Brooks Jackson, M.D.
The Hopkins HIV Report - May 1999

In March 1999 five important studies were published regarding the use of antiretrovirals to reduce mother to infant transmission. The results of the ACTG 076 study in which HIV-infected U.S. and French pregnant women with baseline CD4 cell counts over 200 cells/mm³ (median 550/mm³) received 500 mg daily of AZT starting between 14-34 weeks gestation with intravenous AZT in delivery and 8 mg/kg/day orally to the infant for 6 weeks were published in 1994. This randomized, double-blind, placebo-controlled trial demonstrated a significant reduction in HIV transmission at 18 months from 25.5% (CI: 18.4%-32.5%) to 8.3% (CI: 3.9%-12.8%), or a 67.5% reduction.

Building on that success, Pediatric ACTG 185 was carried out as a two-arm, randomized, double-blind, placebo-controlled trial in which one arm of pregnant women received the ACTG 076 regimen plus a monthly dose of 200 mg/kg of intravenous immune globulin (IVIG), and the other arm received the ACTG 076 AZT regimen plus a monthly 200 mg/kg dose of intravenous HIV immune globulin (HIVIG) preparation starting at 20-30 weeks gestation.

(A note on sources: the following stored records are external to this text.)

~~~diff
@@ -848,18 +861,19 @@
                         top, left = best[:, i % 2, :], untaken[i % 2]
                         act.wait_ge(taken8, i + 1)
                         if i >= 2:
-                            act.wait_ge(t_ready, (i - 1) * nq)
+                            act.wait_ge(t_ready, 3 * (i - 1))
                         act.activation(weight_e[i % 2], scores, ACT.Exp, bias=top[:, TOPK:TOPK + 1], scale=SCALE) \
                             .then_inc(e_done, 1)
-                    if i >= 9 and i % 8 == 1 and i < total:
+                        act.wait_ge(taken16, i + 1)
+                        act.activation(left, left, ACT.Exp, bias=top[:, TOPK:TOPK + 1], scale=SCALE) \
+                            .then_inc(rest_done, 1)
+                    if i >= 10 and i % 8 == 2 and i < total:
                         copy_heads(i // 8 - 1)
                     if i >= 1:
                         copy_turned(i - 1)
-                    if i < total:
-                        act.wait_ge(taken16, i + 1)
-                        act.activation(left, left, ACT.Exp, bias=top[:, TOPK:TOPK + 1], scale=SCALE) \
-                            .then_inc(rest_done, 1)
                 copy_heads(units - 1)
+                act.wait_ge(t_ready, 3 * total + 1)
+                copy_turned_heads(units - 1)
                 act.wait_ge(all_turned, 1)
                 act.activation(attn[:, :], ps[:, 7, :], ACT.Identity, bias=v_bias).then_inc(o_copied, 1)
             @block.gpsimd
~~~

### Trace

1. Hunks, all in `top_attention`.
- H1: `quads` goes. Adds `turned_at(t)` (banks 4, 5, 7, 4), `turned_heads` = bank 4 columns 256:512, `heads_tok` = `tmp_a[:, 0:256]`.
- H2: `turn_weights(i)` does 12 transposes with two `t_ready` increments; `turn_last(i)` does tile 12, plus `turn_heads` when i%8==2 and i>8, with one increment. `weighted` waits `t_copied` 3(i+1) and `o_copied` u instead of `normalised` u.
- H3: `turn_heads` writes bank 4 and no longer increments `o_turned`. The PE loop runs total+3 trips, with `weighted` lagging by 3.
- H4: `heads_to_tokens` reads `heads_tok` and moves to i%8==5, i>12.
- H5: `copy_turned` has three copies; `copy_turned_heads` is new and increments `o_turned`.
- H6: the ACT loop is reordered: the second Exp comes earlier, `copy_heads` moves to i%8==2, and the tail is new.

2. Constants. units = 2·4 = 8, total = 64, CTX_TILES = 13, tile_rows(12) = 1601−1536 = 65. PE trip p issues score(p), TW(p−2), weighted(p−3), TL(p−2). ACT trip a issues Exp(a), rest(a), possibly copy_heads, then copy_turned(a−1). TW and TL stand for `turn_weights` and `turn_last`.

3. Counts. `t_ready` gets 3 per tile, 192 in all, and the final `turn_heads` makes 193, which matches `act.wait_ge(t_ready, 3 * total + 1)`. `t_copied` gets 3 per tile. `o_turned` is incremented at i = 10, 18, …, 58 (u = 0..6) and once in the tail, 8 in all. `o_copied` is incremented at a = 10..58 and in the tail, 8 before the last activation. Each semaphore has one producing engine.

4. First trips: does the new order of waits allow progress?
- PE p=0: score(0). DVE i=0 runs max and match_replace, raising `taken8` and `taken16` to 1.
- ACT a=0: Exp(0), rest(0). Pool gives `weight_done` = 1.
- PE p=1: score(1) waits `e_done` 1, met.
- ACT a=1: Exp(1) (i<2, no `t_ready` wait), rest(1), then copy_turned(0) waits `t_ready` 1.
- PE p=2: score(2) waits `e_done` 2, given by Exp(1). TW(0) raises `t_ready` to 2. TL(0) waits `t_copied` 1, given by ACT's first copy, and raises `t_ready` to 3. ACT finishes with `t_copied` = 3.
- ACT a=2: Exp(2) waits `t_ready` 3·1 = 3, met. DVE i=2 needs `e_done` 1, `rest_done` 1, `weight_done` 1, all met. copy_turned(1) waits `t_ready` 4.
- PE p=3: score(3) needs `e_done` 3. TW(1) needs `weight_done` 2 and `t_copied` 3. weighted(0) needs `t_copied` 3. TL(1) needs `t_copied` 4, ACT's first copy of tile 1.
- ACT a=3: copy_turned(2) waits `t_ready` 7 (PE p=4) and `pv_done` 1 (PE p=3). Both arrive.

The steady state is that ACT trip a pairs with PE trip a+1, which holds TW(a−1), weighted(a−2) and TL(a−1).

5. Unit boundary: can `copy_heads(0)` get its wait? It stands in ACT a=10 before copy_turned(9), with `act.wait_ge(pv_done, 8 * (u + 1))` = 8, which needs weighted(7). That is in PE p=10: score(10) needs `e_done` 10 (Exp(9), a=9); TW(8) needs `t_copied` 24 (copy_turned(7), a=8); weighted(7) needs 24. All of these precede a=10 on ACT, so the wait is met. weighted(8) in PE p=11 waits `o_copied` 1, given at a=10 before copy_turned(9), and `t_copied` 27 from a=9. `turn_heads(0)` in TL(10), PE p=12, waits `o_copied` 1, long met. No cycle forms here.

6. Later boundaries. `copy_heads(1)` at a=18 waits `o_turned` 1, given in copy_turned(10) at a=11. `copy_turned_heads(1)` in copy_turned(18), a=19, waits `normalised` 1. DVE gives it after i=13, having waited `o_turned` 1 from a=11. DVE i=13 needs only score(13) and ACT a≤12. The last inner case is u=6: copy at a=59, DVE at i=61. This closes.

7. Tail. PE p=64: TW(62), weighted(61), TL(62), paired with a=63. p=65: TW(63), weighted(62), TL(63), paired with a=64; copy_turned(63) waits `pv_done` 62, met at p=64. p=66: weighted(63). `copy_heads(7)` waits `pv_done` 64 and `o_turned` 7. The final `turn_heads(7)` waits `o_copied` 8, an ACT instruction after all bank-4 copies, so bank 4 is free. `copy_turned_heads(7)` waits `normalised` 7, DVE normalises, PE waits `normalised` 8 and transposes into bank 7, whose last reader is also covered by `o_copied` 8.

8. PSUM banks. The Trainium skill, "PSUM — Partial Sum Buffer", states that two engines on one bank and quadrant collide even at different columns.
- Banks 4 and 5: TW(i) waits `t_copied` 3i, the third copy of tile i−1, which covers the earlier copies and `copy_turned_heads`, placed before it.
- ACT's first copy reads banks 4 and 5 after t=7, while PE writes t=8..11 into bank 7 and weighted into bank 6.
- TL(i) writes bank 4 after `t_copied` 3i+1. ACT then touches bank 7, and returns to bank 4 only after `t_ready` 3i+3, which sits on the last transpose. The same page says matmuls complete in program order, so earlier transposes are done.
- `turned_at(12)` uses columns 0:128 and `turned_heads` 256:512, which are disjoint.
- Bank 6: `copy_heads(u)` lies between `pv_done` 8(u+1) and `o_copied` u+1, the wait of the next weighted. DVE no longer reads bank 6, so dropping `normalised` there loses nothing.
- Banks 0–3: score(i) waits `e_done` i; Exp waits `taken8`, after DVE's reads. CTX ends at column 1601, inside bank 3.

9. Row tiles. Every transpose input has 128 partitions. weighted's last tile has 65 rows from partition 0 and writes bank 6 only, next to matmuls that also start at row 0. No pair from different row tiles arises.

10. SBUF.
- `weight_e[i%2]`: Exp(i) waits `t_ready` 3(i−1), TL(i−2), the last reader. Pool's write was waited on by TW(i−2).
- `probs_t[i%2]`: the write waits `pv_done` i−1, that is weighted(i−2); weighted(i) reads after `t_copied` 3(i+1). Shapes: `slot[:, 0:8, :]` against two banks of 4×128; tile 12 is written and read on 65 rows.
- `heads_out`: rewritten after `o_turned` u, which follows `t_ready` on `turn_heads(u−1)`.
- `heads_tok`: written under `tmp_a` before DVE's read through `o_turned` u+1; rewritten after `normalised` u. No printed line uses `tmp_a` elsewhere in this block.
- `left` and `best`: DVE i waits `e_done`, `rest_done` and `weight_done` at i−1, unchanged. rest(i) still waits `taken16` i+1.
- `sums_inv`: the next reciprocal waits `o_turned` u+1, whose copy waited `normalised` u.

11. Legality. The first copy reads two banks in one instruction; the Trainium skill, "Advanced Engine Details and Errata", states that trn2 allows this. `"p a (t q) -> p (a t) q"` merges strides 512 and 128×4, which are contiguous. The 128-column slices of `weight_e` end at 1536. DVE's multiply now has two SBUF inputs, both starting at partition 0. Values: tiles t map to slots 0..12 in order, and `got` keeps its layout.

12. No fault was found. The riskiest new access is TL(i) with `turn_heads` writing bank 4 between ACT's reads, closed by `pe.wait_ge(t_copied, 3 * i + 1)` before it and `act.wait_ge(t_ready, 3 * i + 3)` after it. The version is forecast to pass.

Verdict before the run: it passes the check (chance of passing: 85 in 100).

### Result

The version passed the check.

The infants of the women received the same randomized study treatment as the mother, with infants receiving intravenous HIVIG or IVIG (200 mg/kg) within 12 hr of birth [Stiehm et al. JID 1999;179:567]. This study demonstrated that the transmission rate in the AZT/HIVIG arm (4.1%) was not significantly different in the AZT/IVIG arm (6%, p=0.36). Interestingly, only one of 9 (11%) infected infants in the HIVIG group had a positive culture at birth compared with 5 of 13 (38%) in the IVIG group, suggesting that if HIVIG had a biologic effect it was primarily on reducing in utero, but not intrapartum, transmission.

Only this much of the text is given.